È un dato di esperienza indiscutibile – ne parlo a ragion veduta, avendone cognizione di causa diretta come atleta, allenatore e come docente universitario – che lo sport giovanile italiano è tenuto in piedi da un numero enorme di persone che per pura passione dedicano tempo e risorse a rendere i ragazzi delle persone migliori.
Tantissimi di questi allenatori rimarranno dei perfetti sconosciuti, tranne per chi ha avuto la possibilità di imparare da loro, e che – a distanza di decenni – ancora ne parla con affetto e riconoscenza. Non per questo sono meno bravi o importanti nel sistema sportivo di quelli che “fanno carriera”. Qualcuno di loro ha la fortuna di incontrare l’atleta talentuoso al quale applicare il proprio metodo di allenamento e salire nei ranghi federali, oppure ha la capacità di costruire una “scuola” dove praticare al meglio una certa disciplina e diventare un punto di riferimento per chiunque voglia praticarla (non è un caso che tanti valenti schermidori arrivino dalle Marche). È l’avvio di un percorso che, presto o tardi, conduce alla necessità di spingere gli atleti verso i loro limiti fisici, psicologici ed emotivi. Bisognerebbe dunque chiedersi se ci sono e quali sono i meccanismi di salvaguardia per chi si imbarca in un viaggio entusiasmante ma anche pericoloso.
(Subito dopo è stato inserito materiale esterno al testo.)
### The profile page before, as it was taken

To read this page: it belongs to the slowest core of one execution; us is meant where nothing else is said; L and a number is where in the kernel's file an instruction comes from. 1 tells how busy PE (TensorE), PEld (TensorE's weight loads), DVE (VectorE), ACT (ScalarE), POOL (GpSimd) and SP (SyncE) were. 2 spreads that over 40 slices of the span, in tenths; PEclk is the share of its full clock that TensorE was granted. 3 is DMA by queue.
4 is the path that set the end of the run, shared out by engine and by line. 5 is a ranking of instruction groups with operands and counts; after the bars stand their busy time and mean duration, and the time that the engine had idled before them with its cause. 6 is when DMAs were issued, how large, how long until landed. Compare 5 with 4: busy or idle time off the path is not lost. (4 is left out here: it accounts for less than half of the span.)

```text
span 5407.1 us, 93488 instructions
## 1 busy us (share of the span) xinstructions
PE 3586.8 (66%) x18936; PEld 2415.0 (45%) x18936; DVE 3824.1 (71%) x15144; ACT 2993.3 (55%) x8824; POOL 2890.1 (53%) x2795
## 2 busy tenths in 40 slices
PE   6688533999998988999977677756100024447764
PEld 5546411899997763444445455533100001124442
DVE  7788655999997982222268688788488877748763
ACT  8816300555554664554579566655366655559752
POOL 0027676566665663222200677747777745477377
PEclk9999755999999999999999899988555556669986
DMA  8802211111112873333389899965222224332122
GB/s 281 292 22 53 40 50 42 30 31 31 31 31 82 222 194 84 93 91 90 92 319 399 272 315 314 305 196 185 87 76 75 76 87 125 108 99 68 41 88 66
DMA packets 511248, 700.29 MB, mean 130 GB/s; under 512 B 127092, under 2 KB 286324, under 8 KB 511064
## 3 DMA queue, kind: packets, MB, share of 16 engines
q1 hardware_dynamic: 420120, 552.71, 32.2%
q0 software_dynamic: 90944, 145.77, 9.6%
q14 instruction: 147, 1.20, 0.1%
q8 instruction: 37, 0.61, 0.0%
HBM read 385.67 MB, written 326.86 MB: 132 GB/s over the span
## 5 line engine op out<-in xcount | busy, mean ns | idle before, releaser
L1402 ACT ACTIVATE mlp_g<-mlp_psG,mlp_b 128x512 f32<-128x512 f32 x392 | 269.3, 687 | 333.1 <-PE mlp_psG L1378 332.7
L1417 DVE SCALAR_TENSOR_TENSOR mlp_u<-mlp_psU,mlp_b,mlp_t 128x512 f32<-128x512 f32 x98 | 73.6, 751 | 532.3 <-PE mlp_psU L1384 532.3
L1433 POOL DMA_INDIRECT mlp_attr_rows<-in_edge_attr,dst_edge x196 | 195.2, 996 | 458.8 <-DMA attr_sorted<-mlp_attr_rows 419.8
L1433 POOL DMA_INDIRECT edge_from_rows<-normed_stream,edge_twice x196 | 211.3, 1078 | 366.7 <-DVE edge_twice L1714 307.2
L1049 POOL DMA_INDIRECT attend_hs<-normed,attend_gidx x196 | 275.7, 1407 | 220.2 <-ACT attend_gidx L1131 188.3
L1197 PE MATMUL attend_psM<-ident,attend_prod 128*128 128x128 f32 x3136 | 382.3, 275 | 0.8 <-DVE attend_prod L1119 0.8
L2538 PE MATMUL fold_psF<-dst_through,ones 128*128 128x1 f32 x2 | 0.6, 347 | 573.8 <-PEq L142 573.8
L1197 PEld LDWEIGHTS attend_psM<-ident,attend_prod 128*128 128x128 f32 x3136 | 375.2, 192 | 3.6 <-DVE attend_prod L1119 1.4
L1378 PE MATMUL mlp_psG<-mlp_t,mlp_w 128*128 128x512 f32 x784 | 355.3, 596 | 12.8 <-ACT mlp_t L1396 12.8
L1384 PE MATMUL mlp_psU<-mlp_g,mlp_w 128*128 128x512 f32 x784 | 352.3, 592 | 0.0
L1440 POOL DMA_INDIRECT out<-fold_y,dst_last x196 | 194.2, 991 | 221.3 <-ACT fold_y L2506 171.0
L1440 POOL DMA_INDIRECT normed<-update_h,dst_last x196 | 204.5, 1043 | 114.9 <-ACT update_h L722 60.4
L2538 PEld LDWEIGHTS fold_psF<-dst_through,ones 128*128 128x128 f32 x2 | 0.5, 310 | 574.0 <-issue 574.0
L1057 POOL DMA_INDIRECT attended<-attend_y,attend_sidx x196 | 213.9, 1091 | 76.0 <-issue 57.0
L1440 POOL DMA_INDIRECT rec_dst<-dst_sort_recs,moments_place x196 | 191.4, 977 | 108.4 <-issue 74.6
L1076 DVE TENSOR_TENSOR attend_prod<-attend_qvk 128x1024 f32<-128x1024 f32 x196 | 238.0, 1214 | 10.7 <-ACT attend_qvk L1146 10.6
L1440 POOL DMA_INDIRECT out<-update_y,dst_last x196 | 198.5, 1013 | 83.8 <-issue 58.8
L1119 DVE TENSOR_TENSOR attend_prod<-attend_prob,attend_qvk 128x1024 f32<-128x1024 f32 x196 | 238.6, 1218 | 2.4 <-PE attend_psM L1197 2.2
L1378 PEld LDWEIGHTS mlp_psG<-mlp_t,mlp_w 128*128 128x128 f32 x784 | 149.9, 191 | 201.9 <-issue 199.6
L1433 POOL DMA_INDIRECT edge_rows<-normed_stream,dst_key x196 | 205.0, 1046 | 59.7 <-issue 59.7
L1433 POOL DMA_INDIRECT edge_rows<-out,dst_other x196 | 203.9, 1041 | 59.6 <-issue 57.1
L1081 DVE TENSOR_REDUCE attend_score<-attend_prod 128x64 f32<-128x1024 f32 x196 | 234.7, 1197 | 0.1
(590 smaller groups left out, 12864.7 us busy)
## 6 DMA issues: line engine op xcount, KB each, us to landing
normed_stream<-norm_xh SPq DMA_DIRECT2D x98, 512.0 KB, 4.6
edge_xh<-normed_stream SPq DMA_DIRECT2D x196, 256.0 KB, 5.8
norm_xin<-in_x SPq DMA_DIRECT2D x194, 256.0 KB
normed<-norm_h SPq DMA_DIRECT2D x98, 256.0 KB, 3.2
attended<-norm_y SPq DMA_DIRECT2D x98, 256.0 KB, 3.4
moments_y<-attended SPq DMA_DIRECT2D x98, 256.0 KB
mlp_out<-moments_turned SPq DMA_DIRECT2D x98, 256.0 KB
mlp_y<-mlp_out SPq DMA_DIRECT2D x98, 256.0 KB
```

Partiamo da una considerazione fattuale: il mondo dello sport protegge se stesso e la propria esistenza. Il Codice di giustizia sportiva, quello che si applica trasversalmente a tutte le federazioni sportive nazionali che fanno parte del CONI sanziona i comportamenti di atleti, tecnici, medici sportivi e dirigenti che compromettono il regolare svolgimento delle manifestazioni sportive e, indirettamente, tutto ciò che ruota attorno al mondo dei Cinque Cerchi. L’articolo 4 del Codice di giustizia sportiva del CONI, infatti, dice chiaramente che gli organi di giustizia decidono circa “l’osservanza e l’applicazione delle norme regolamentari, organizzative e statutarie dell’ordinamento sportivo al fine di garantire il corretto svolgimento delle attività sportive”. Tutto il resto è secondario.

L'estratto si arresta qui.